After 72-hours have passed, end the experiment on the live-cell imagining platform software then remove the 96-well plate and allow and allow it to equilibrate to Room temperature ~ 0h 20m 0s.

Note

This can be done in a non-sterile environment such as a bench top or isolated drawer.

19.

Note

*Use the following instructions to end the experiment on the IncuCyte ZOOM software.

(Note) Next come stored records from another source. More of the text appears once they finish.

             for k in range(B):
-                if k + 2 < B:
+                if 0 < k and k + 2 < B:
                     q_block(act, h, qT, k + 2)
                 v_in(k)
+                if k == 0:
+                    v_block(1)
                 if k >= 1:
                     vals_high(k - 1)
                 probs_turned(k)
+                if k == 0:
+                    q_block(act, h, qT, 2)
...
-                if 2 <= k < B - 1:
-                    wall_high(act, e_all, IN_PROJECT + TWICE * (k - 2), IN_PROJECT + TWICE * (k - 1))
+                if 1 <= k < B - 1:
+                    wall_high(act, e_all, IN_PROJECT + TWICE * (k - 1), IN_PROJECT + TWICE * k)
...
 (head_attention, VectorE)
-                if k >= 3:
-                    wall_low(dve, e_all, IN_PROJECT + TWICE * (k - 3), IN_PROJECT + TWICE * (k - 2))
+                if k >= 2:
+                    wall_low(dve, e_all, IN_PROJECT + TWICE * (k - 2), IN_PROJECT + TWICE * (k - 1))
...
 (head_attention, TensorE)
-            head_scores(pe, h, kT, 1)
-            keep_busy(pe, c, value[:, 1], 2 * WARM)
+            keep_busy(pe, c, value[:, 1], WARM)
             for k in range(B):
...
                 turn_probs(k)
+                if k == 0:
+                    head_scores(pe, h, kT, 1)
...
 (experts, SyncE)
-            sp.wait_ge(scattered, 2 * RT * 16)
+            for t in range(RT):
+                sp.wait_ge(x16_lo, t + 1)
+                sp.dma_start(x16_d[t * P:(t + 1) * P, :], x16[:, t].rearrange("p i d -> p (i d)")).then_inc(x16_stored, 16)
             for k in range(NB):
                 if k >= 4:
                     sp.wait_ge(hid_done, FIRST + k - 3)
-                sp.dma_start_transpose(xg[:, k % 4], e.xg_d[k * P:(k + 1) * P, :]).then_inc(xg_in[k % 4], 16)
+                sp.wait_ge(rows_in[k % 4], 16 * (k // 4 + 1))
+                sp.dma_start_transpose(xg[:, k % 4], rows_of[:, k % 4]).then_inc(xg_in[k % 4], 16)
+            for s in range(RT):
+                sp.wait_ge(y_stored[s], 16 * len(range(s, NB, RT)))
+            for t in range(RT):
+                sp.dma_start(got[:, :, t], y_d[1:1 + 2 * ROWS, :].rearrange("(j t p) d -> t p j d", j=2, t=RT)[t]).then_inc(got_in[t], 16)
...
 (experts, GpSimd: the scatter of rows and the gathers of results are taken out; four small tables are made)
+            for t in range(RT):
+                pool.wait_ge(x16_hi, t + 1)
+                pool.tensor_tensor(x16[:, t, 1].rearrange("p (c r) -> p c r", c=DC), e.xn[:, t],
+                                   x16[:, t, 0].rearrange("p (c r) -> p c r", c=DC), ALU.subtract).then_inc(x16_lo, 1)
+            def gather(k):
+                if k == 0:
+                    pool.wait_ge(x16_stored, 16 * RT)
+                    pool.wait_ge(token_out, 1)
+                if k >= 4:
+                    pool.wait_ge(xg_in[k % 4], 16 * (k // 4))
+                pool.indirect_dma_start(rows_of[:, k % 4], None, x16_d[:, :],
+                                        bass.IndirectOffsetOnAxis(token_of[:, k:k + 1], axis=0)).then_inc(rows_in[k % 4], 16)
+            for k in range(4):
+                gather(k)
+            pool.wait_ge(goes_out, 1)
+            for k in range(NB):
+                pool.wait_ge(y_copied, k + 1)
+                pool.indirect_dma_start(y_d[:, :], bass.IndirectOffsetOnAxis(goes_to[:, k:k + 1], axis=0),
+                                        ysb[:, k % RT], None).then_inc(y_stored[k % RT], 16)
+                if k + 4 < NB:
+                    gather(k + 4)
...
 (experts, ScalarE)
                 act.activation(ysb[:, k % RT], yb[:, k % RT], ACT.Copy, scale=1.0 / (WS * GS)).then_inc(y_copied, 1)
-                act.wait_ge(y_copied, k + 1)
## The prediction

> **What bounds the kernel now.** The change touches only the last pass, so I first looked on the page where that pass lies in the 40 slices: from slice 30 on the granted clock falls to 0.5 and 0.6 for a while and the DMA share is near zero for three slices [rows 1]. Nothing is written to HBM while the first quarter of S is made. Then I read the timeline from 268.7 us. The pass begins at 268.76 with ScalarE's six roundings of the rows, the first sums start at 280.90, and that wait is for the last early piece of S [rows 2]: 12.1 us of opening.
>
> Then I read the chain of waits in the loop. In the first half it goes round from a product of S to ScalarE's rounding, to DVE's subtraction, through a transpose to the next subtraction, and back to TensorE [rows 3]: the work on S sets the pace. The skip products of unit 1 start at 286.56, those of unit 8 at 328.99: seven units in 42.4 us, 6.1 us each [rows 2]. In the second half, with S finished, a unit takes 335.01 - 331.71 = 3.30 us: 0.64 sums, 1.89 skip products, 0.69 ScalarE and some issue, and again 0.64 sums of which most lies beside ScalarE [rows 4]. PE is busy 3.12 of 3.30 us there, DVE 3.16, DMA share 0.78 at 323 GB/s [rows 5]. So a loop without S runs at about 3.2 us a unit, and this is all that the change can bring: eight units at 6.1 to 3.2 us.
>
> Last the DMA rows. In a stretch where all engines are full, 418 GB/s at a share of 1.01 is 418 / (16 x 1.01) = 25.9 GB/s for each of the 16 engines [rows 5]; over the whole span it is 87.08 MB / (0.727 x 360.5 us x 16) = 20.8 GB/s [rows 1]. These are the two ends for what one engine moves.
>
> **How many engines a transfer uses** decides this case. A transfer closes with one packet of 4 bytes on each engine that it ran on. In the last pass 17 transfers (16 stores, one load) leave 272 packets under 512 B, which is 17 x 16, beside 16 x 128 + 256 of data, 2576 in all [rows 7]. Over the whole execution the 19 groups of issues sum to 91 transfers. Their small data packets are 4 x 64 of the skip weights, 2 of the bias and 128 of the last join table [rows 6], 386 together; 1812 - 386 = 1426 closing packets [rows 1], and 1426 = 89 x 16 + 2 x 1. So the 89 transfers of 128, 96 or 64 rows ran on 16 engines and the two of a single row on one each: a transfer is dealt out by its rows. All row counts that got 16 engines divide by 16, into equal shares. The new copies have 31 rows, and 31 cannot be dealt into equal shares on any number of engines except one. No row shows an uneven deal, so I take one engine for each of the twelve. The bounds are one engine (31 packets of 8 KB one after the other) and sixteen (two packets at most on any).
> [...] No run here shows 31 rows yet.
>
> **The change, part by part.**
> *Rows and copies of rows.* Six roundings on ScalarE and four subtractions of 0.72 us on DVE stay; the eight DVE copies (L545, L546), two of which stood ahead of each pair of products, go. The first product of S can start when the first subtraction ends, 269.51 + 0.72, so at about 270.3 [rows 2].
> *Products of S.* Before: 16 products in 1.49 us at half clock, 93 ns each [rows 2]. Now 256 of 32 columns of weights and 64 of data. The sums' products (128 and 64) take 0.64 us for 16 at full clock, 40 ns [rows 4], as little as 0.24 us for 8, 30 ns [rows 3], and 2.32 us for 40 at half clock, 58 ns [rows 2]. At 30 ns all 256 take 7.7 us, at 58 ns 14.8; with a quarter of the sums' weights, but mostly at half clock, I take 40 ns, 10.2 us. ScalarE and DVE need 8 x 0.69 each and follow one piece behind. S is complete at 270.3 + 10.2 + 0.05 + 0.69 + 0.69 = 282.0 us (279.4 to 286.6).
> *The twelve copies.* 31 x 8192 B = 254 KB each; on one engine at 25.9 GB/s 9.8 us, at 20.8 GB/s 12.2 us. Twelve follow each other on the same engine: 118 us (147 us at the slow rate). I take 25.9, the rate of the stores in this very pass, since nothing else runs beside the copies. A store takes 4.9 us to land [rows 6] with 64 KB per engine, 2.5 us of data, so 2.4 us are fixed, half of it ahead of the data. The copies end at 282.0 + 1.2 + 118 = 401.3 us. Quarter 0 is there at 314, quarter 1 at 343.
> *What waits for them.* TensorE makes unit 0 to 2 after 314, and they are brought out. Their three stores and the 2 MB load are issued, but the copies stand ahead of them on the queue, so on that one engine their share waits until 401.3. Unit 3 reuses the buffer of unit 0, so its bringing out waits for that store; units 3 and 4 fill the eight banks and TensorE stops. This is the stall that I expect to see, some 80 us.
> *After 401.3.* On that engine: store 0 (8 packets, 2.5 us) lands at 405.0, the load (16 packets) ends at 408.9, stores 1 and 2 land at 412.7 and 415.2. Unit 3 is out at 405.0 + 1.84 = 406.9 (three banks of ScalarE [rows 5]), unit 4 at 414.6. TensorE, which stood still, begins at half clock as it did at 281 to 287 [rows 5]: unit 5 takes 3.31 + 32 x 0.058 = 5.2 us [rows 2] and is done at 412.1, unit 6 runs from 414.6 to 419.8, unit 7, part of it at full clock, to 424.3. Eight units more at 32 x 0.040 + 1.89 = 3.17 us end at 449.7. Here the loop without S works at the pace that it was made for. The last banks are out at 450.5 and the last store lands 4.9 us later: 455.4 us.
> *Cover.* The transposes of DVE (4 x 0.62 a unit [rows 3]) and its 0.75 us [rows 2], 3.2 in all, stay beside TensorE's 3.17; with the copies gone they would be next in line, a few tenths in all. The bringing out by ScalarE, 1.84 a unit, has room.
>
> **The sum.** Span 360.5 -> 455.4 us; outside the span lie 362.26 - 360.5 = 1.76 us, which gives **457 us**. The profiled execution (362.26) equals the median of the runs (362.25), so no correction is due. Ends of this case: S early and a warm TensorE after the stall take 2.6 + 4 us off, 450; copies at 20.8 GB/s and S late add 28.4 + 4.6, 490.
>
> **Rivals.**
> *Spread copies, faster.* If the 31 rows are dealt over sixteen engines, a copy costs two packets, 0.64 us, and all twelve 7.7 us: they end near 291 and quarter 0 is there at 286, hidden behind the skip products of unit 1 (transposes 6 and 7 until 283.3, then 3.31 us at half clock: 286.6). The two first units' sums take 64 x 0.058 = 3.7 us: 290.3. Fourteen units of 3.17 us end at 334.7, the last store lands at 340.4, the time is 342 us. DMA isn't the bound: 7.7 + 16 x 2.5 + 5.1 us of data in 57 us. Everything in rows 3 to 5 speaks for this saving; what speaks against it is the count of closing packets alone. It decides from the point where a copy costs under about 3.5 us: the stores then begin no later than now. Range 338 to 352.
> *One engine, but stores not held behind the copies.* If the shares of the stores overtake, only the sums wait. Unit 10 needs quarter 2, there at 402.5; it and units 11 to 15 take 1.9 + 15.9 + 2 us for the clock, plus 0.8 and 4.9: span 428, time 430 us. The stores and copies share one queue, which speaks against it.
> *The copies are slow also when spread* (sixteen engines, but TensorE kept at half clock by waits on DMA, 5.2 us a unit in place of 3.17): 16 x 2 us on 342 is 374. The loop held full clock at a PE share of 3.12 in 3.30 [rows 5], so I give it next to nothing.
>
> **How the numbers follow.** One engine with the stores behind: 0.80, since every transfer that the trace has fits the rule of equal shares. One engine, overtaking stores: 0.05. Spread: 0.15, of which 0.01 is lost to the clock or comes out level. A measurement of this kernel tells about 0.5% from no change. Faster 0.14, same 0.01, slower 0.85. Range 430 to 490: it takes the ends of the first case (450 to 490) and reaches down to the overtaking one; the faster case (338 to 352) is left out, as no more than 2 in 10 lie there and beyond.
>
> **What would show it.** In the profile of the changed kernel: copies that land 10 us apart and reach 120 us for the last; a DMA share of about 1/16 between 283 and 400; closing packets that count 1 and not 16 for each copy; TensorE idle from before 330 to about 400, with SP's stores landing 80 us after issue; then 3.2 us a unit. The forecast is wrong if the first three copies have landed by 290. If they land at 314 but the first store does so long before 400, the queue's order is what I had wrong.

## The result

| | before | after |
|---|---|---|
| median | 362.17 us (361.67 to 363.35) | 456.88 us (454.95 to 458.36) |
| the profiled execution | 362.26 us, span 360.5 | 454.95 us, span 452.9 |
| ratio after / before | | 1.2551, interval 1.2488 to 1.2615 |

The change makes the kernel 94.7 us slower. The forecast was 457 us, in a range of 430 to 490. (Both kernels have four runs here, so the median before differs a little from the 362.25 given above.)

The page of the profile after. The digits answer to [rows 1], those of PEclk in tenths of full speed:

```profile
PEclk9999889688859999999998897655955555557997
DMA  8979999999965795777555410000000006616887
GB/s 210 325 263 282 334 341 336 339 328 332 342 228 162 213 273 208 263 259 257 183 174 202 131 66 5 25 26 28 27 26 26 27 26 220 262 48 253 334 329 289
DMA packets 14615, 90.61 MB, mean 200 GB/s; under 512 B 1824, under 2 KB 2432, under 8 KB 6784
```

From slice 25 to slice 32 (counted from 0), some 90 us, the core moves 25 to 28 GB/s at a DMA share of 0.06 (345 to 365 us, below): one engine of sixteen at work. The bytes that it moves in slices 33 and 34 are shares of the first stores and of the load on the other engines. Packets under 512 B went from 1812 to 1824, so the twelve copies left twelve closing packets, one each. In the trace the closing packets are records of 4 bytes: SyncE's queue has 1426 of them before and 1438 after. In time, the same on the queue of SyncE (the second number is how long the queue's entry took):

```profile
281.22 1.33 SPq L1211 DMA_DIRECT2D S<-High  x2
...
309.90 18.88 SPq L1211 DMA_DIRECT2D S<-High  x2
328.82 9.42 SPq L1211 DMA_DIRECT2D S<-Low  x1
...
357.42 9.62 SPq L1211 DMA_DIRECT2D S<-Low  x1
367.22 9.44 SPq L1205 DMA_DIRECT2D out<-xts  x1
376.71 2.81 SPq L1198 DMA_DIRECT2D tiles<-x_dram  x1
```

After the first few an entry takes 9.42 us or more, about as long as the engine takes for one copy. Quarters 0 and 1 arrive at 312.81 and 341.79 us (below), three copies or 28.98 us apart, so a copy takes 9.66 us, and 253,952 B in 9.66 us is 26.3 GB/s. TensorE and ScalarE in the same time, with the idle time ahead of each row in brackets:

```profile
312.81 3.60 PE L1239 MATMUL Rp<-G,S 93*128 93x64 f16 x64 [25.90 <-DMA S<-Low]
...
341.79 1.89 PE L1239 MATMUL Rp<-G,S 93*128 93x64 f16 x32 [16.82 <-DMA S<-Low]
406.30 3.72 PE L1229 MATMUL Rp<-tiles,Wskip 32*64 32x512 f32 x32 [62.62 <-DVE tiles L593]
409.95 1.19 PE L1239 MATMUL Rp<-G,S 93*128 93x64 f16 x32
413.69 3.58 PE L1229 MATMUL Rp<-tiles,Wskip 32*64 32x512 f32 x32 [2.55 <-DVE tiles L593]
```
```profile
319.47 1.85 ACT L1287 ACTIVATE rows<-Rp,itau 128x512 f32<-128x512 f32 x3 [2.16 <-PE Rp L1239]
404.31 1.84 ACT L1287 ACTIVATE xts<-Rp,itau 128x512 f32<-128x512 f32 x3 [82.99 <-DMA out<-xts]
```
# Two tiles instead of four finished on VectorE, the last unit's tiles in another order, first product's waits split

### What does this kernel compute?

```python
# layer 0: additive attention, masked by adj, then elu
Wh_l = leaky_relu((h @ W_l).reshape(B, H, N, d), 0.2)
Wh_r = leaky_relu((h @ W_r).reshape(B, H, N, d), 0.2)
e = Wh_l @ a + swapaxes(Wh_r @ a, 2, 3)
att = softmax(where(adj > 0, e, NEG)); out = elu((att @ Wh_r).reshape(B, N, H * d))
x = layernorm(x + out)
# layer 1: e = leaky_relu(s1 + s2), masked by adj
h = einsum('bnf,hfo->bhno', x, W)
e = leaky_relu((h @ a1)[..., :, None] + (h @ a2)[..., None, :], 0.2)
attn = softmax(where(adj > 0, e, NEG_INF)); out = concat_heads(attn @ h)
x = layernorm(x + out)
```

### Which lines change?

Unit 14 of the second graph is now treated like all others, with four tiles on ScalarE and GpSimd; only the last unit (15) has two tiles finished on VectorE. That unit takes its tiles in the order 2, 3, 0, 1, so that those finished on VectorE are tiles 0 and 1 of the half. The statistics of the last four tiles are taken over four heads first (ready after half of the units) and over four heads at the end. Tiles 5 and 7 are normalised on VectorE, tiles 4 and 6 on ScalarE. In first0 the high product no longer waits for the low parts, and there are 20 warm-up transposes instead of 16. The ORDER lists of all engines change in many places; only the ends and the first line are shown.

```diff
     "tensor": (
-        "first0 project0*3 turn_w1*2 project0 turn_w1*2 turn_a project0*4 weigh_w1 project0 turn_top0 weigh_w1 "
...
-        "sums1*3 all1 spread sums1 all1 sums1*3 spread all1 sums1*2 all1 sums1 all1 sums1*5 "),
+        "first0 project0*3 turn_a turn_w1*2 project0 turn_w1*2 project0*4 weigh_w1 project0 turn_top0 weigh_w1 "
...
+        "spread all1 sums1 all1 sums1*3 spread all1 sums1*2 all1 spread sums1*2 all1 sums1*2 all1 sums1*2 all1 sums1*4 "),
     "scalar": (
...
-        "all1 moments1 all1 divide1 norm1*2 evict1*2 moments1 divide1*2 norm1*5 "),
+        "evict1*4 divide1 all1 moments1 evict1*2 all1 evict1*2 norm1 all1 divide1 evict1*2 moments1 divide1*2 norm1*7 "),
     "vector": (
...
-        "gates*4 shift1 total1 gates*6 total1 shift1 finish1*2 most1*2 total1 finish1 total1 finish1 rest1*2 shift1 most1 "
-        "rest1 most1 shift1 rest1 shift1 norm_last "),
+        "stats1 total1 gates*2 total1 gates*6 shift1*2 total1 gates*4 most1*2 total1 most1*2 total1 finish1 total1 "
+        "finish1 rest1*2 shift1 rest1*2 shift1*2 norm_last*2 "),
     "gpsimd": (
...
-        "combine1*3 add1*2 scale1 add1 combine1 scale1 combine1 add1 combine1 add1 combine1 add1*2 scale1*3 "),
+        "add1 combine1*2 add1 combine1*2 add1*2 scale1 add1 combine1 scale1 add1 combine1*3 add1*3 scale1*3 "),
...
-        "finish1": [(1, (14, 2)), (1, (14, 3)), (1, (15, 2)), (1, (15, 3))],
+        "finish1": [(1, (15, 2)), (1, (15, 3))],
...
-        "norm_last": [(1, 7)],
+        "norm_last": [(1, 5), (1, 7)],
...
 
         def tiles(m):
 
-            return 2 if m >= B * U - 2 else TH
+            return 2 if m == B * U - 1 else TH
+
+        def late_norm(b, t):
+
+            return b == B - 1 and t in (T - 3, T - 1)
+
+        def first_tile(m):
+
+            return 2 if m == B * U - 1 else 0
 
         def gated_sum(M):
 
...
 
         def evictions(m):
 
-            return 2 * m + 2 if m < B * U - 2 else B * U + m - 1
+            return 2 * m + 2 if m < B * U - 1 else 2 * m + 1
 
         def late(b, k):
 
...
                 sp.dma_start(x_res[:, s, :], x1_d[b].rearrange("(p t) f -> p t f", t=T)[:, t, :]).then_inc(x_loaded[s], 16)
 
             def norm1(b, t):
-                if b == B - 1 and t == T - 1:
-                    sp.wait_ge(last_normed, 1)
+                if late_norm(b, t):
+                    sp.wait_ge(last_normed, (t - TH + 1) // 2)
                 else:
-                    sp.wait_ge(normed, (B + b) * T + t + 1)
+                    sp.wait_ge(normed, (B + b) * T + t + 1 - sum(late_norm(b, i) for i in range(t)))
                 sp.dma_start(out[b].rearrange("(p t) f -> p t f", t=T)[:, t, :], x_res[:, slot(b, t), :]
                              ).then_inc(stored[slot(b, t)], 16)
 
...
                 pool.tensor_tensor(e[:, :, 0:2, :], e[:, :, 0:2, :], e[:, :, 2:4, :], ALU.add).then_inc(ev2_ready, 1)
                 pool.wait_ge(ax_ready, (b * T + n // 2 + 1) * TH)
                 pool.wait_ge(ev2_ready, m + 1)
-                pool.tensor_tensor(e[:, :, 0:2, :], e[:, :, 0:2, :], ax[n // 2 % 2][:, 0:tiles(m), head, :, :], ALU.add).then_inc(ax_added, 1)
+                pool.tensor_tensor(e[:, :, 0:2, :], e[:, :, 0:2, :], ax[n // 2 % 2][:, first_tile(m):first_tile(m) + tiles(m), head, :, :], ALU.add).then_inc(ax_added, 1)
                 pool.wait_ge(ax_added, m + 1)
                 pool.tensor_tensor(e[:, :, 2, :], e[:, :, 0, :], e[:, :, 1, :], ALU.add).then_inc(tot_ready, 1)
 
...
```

End IncuCyte Zoom Experiment:

19.1.

Open IncuCyte Zoom software on computer desktop.

19.2.

Connect to device.

19.3.

Under the “Task List” panel on the left-hand side, select “Schedule Scans”.

19.4.

Click on the slot housing the plate being tested on the live representative plate map for the hardware then click “Remove Vessel”.

19.5.

Click “Apply” on the bottom right corner to save changes.

19.6.

Manually remove the corresponding 96-well plate to the IncuCyte Zoom hardware.

20.

Cover the bottom of the 96-well plate with white opaque lab tape.

Note

*Note : Cover the bottom of each plate with opaque white tape (as recommended by Promega) to prevent any luminescence decrease or “cross talk” when performing the CellTiter-glo assay as the luminometer reads the each well from the top of the plate.

See example below:

21.

Transfer 10mL (per plate) of the thawed CellTiter-Glo reaction reagent into a standard 25 mL reagent reservoir.

22.

Use an 8-channel p200 multi-channel pipette (or comparable multi-channel pipette) to transfer 100µL of CellTiter-Glo reaction reagent into each well of the 96-well plate.

23.

Leave the plate cover off and transfer into a luminometer compatible with CellTiter-glo.

Note

Be mindful of the plate orientation and alignment to insure proper placement into the device.

See example below:

Note

* This protocol features the Promega GloMax (Promega, Cat# GM3500) Explorer Multimode Microplate Reader.

24.

Recommended parameters for the Luminometer are as follows:

Shake in an orbital shaker for 0h 2m 0s at 500 cycles/minute with a 1mm shaking diameter (cell lysis).
Incubate for 0h 10m 0s in a dark environment (reaction).
Read luminescence of each well at an integration of 400ms (data acquisition).
Note
*It will take ~0h 13m 0s to read each plate.